Cheapest Biotech & Semiconductor ETFs Launch

June 11, 2021

A pair of ETFs touching on two of the hottest parts of the market debuted today. The Invesco Nasdaq Biotechnology ETF (IBBQ) and the Invesco PHLX Semiconductor ETF (SOXQ) launched with a limited time zero-fee offer.

Both funds will have expense ratios of zero basis points through Dec. 17, 2021, after which they will each charge 19 basis points per year.

 

By Far The Cheapest ETF In Biotech

IBBQ takes direct aim at the current leader in the biotech ETF category, the iShares Biotechnology ETF (IBB). Both funds track the Nasdaq Biotechnology Index, but the new entrant IBBQ is much cheaper, with an expense ratio of 19 basis points (after Dec. 17) versus 46 basis points for IBB.
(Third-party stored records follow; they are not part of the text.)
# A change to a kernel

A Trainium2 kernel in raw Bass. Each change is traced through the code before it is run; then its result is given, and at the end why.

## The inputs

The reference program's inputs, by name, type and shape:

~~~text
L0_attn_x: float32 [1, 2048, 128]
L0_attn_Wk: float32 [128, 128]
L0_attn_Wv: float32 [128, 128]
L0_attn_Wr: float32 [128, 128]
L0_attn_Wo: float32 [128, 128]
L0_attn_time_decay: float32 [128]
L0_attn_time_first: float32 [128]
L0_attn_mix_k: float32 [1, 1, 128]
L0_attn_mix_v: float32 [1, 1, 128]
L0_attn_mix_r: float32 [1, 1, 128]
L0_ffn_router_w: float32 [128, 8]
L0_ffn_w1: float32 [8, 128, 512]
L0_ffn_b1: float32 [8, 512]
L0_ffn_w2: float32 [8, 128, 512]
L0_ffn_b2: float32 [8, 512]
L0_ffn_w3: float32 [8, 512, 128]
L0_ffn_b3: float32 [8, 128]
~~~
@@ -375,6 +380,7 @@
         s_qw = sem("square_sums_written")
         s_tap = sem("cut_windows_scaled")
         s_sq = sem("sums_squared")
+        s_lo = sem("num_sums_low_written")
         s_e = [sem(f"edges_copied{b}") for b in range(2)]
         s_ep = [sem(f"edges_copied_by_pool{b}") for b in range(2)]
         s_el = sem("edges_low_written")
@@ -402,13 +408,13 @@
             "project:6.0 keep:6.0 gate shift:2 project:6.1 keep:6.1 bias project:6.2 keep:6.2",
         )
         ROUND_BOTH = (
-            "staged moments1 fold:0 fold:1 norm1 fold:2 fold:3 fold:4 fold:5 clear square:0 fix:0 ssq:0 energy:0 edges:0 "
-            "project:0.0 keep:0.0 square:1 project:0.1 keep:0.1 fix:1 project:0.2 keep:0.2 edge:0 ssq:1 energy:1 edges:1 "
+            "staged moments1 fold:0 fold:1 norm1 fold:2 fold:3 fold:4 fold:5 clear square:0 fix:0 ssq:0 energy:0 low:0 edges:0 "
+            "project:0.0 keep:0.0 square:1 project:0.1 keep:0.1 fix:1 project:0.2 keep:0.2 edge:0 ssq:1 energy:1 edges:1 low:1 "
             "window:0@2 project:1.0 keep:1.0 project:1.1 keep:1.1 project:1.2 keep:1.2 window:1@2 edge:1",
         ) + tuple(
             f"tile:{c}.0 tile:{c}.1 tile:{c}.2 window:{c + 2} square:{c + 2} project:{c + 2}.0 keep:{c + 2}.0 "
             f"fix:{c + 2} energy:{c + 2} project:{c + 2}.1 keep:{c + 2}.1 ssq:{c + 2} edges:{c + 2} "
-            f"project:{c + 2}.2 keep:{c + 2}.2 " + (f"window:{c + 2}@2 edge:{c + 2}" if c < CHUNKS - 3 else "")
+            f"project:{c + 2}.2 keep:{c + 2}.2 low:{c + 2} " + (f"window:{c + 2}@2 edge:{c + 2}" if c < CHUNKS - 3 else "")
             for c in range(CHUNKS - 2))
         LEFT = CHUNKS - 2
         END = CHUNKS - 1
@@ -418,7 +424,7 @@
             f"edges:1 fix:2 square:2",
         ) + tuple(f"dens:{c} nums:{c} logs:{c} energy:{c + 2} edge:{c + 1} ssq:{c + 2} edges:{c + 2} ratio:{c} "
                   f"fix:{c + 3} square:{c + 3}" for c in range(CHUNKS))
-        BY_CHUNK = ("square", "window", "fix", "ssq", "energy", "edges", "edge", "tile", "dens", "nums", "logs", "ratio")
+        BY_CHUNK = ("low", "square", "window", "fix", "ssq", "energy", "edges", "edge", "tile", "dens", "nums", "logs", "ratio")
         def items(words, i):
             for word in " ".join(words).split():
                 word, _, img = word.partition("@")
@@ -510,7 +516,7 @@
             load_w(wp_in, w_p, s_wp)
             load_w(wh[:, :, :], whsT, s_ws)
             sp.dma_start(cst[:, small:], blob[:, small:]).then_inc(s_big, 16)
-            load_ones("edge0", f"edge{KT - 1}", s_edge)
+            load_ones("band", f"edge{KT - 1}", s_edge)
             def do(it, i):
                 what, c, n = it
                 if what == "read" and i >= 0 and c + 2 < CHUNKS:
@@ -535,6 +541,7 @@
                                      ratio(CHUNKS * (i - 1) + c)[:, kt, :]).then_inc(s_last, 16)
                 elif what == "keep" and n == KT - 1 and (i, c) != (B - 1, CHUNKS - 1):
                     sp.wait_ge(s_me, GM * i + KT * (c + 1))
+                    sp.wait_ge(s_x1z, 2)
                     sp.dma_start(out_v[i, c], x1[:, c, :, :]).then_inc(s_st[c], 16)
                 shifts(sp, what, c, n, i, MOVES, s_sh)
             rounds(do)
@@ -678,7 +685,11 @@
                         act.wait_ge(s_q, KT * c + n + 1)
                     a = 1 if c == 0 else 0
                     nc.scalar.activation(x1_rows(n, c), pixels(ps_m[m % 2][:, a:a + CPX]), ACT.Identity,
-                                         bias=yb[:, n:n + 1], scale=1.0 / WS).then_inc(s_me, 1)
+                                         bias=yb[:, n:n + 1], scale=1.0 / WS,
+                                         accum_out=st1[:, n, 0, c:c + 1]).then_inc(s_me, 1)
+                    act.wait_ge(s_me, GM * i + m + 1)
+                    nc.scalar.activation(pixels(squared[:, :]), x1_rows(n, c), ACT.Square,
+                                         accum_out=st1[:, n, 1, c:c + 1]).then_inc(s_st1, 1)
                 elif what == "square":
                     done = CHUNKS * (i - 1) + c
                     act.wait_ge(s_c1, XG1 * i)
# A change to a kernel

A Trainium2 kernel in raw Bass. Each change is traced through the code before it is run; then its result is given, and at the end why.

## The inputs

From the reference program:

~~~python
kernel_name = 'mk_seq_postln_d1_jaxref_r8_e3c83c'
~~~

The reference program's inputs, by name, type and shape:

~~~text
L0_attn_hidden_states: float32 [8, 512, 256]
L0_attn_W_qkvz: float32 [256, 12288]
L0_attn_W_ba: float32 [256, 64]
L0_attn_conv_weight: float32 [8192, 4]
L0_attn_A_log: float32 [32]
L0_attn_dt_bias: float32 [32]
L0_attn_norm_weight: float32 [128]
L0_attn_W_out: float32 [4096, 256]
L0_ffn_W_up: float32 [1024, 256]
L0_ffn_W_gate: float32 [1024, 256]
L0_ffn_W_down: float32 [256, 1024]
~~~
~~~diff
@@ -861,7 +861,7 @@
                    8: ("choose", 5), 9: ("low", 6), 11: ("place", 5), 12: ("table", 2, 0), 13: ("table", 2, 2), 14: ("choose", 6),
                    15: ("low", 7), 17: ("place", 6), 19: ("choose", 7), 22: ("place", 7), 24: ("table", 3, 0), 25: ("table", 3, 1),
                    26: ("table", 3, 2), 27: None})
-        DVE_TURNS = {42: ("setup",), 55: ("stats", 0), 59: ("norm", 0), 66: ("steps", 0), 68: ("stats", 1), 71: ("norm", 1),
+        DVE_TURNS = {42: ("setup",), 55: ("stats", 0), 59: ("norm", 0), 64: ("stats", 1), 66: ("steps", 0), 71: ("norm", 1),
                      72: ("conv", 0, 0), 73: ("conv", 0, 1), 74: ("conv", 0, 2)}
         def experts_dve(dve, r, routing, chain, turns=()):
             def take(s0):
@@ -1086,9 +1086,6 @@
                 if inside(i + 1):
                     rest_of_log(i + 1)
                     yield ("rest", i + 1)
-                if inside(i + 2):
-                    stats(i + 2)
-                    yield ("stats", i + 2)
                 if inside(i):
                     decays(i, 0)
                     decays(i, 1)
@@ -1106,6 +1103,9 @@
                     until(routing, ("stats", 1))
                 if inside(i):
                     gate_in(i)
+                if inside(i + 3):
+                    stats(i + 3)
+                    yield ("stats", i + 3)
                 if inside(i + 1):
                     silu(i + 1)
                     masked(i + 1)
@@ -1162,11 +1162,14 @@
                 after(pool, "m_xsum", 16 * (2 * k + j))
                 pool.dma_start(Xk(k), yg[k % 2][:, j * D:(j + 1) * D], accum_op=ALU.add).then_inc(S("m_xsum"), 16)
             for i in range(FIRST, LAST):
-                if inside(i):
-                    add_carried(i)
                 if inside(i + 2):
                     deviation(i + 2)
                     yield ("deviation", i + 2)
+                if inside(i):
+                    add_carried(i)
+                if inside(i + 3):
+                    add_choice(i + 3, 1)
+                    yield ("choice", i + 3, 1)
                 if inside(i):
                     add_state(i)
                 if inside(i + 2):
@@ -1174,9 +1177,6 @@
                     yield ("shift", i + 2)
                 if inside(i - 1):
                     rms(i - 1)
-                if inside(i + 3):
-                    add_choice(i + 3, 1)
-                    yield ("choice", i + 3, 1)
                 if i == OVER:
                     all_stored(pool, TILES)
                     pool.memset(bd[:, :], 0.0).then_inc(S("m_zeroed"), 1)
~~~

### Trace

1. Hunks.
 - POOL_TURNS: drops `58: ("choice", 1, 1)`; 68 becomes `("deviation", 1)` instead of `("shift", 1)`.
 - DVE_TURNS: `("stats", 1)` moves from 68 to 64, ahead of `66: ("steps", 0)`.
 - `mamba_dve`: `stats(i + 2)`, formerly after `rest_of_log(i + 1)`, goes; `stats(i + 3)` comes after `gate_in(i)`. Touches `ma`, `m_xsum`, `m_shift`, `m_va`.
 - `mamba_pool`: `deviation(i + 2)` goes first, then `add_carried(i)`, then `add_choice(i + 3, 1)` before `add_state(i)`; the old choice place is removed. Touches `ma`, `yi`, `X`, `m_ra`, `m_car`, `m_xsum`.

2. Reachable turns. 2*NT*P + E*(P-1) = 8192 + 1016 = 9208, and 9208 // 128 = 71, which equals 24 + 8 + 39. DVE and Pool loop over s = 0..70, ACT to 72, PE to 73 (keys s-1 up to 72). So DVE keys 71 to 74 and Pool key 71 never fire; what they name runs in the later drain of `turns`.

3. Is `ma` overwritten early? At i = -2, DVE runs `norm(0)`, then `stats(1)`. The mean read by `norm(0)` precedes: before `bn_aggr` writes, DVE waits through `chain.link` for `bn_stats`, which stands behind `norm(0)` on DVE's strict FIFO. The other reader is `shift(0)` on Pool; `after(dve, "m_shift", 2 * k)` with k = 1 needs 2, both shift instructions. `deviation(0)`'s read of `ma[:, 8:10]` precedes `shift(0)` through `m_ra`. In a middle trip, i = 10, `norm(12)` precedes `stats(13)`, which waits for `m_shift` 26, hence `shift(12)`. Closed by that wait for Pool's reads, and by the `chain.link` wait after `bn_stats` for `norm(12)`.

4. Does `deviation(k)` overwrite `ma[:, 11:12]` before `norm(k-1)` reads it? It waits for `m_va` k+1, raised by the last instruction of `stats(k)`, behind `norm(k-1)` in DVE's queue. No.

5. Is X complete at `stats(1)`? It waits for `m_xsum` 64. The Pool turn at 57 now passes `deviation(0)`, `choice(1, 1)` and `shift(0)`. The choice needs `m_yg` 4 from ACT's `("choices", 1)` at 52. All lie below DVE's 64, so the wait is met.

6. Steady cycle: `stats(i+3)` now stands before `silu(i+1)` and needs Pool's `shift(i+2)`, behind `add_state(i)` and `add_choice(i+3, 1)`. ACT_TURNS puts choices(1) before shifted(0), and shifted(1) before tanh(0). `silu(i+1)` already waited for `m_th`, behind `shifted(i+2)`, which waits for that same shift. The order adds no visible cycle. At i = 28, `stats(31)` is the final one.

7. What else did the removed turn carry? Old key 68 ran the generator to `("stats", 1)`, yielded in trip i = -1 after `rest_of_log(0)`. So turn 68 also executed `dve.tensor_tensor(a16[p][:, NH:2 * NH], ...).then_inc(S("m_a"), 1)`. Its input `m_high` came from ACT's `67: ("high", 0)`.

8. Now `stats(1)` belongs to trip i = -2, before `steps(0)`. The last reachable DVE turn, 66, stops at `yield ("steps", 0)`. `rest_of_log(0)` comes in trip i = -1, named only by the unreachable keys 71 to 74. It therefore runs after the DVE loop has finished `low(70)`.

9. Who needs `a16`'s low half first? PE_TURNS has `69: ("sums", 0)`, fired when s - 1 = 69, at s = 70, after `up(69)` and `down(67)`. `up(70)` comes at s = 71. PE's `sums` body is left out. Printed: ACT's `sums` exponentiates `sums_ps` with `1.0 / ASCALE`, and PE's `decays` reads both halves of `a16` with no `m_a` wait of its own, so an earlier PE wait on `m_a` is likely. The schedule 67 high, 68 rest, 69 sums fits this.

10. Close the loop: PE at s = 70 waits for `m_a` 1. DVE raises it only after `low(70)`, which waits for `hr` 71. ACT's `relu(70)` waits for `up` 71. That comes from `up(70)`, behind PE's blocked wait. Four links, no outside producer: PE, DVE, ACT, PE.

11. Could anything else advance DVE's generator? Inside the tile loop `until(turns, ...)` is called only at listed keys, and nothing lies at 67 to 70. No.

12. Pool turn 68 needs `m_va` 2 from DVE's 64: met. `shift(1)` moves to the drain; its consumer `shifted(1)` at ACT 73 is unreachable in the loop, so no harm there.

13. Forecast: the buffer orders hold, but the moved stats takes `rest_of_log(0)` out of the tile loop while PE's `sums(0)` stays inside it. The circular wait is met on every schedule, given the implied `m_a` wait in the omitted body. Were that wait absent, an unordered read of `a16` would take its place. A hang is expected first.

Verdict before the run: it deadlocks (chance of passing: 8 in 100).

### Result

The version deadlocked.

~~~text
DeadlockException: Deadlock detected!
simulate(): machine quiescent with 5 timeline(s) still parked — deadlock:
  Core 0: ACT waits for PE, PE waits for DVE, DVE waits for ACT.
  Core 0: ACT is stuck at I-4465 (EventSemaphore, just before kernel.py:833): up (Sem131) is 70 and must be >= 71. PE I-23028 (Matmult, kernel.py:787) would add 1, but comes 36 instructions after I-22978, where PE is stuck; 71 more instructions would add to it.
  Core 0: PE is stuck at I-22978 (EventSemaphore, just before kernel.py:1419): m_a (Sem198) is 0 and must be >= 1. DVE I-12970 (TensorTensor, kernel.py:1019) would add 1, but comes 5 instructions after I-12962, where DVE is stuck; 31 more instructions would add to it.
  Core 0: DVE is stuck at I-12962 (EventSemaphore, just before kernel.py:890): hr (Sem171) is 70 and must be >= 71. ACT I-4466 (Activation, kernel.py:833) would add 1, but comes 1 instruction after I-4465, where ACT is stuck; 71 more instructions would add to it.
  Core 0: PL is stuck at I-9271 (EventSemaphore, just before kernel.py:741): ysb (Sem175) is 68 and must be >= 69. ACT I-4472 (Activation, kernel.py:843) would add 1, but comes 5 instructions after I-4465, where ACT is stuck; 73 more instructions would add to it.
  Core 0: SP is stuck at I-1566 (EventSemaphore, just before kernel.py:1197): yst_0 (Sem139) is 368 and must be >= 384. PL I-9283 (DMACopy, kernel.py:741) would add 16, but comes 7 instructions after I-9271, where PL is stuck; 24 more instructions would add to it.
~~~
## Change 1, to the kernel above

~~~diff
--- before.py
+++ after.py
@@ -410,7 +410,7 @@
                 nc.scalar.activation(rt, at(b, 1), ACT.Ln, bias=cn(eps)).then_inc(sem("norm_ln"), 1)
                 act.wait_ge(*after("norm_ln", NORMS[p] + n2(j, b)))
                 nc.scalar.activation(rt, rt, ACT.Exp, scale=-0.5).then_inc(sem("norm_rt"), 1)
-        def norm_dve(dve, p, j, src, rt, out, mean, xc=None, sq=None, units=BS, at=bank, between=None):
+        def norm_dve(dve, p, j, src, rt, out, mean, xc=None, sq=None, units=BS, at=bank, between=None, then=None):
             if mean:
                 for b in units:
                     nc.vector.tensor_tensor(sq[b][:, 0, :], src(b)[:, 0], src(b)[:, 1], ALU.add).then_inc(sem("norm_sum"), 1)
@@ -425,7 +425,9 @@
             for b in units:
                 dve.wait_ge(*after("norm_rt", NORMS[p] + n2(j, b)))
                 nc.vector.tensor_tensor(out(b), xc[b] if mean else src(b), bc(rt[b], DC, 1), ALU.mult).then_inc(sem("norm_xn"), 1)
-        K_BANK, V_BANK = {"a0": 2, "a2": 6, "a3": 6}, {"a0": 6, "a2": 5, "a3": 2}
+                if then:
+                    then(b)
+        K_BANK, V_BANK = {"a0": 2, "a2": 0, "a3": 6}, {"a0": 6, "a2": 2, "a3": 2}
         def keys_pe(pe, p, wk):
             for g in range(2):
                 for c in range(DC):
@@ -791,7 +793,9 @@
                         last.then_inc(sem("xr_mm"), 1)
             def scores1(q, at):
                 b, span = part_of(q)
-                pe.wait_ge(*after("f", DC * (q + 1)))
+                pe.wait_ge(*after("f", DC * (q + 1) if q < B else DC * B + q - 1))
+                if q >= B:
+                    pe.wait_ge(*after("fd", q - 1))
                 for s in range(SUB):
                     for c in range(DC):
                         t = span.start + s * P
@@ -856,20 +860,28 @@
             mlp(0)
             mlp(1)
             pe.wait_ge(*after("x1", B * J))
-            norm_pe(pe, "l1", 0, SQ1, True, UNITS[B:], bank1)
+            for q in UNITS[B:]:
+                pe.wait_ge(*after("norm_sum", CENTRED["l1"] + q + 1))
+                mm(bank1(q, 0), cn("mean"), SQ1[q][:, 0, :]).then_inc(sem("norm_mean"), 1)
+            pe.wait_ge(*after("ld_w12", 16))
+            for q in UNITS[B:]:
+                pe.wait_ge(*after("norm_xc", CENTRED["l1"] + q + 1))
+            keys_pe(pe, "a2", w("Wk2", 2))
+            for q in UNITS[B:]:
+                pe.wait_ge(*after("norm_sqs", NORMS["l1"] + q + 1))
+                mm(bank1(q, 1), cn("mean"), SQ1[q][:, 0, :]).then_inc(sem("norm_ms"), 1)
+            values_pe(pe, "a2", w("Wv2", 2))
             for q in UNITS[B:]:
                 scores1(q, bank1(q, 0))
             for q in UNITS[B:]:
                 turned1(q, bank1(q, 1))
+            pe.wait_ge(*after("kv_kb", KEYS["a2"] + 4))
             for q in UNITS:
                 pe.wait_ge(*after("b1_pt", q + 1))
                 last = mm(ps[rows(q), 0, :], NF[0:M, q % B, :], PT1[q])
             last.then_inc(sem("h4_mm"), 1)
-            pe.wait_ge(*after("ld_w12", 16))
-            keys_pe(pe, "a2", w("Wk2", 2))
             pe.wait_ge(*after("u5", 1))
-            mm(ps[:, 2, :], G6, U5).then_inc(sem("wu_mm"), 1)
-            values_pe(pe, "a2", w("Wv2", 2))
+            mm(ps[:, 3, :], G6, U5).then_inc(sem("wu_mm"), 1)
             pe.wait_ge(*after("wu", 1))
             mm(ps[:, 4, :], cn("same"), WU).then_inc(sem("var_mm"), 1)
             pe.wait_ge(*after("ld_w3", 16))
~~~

IBBQ is also significantly cheaper than the biotech ETF that, up until today, had the lowest expense ratio: the SPDR S&P Biotech ETF (XBI), which has a price tag of 0.35% per year.

Invesco is hoping that its low-cost fund can help it compete with these more established ETFs. IBB has been around for more than 20 years, while XBI is over 15 years old. The Nos. 1 and 2 biotech ETFs currently have $10.9 billion and $7.3 billion in assets under management, respectively.

Lowest Cost Among Semiconductor ETFs

Biotech isn’t the only category where Invesco is making a splash with sharply reduced fees. The aforementioned SOXQ has instantly become the cheapest U.S.-listed ETF focused on semiconductors.

Just as it’s done with IBBQ, Invesco has challenged one of iShares’ oldest funds: the iShares PHLX Semiconductor ETF (SOXX), a 20-year-old ETF that has $6.6 billion in assets under management.

Invesco’s SOXQ tracks exactly the same index as SOXX, but its 19 basis point fee is significantly lower than the 0.46% expense ratio for SOXX.

The fee also comes in 16 basis points below the heretofore cheapest ETF in the space, the 21-year-old VanEck Vectors Semiconductor ETF (SMH)—a trader favorite with $5.5 billion in assets under management.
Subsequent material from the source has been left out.